To better describe the effect of MK-4519 on wild-type and resistant replicon populations over time, we employed a mathematical model. The model fit the data well (Fig. 10) and yielded mean EC50s of 14.18 nM for the wild-type (sensitive) replicons and 44.03 nM for the mutant (resistant) replicons (Table 2). Mean turnover rate constants (Kturn-s and Kturn-r) were not significantly different between the wild-type and mutant populations in most treatment arms, suggesting that single resistance mutations did not have a large negative impact on the fitness of these mutant replicons.

Overall, the data presented in these studies suggest that monotherapy with MK-4519 is unlikely to be successful. The EC50s calculated for MK-4519 in BelloCell system dose-ranging studies were 1.1 nM by the luciferase assay and 1.8 nM by RT-PCR on day 13. Therefore, the drug concentrations examined in this study were such that the smallest concentration was approximately 3.33 to 5.45 times and the largest concentration was approximately 16.67 to 27.27 times the EC50 at day 13. These large exposures were unable to suppress the amplification of replicon mutant populations, indicating that combination chemotherapy is the most promising option to prevent emergence of resistance for HCV. The BelloCell system can easily be adapted to investigate optimal dosage regimens with multiple compounds, illustrating the versatility of this system.
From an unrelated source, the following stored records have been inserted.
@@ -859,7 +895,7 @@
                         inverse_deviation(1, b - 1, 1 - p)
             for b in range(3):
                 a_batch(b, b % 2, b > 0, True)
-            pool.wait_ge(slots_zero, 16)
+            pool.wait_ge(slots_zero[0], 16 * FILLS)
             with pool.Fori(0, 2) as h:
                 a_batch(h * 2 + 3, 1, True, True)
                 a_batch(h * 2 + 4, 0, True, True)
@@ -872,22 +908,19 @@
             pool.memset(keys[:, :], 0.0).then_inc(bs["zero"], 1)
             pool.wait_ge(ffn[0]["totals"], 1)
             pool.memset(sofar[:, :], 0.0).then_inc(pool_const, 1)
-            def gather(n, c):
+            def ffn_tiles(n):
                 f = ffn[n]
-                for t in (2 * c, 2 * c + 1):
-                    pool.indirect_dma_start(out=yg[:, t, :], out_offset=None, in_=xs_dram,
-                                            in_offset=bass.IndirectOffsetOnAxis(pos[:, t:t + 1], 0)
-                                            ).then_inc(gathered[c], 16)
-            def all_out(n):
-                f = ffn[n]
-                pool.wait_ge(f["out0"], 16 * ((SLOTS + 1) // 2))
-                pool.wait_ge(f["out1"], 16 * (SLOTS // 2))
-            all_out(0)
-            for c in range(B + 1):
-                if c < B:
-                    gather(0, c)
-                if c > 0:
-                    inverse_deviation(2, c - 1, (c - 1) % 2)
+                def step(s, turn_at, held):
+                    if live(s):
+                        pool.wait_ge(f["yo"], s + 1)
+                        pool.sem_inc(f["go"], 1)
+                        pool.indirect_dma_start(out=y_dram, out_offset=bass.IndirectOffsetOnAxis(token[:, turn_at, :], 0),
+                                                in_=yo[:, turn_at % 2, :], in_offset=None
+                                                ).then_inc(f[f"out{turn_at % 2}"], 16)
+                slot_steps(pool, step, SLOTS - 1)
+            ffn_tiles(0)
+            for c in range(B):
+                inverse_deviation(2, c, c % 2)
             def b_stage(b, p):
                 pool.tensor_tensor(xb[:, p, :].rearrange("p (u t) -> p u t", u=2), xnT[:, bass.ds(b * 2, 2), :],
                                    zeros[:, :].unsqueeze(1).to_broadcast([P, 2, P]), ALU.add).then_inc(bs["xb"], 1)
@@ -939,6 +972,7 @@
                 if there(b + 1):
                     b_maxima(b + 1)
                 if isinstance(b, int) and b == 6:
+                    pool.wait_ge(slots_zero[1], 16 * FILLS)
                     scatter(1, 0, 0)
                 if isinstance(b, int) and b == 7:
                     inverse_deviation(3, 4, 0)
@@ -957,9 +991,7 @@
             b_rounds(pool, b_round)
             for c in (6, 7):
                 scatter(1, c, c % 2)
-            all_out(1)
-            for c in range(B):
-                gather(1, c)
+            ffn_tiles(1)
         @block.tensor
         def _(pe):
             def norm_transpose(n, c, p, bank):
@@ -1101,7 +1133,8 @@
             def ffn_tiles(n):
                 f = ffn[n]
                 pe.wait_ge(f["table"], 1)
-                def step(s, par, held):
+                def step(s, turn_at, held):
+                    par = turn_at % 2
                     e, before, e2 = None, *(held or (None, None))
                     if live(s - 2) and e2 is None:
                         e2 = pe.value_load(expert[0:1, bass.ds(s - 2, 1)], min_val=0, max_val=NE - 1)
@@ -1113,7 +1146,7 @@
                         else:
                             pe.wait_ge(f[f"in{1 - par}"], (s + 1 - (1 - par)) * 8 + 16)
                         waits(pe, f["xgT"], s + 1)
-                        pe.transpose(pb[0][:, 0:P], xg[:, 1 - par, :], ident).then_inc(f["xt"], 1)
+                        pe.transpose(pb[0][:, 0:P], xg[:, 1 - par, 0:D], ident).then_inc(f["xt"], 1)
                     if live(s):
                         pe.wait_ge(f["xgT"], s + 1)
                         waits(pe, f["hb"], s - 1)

The BelloCell system holds many advantages over traditional tissue culture methods used to measure antiviral activity against HCV replicons. However, the ability to simulate any drug concentration-time profile for a compound is arguably the most important property of the system. We employed this aspect of the BelloCell system to design optimal dosing regimens for MK-4519 when used against a genotype 1b HCV replicon. We showed that the dynamically linked PD parameter for the inhibition of replicon replication is the time that the concentration remains greater than the EC50. Additionally, we were able to detect replicons containing known genetic mutations that confer resistance to serine protease inhibitors as a consequence of MK-4519 therapy. The mutations selected under drug pressure in this study are the same mutations described in patients receiving monotherapy with other serine protease inhibitors, including boceprevir and telaprevir (18, 24). These data indicate that the BelloCell system is an important and clinically relevant in vitro tool that is likely to have significant implications for optimizing dosing strategies of anti-HCV compounds. Future studies will focus on testing in the BelloCell system anti-HCV compounds which have already been used in clinical trials. These studies are paramount for further validation of the clinical utility of the BelloCell system.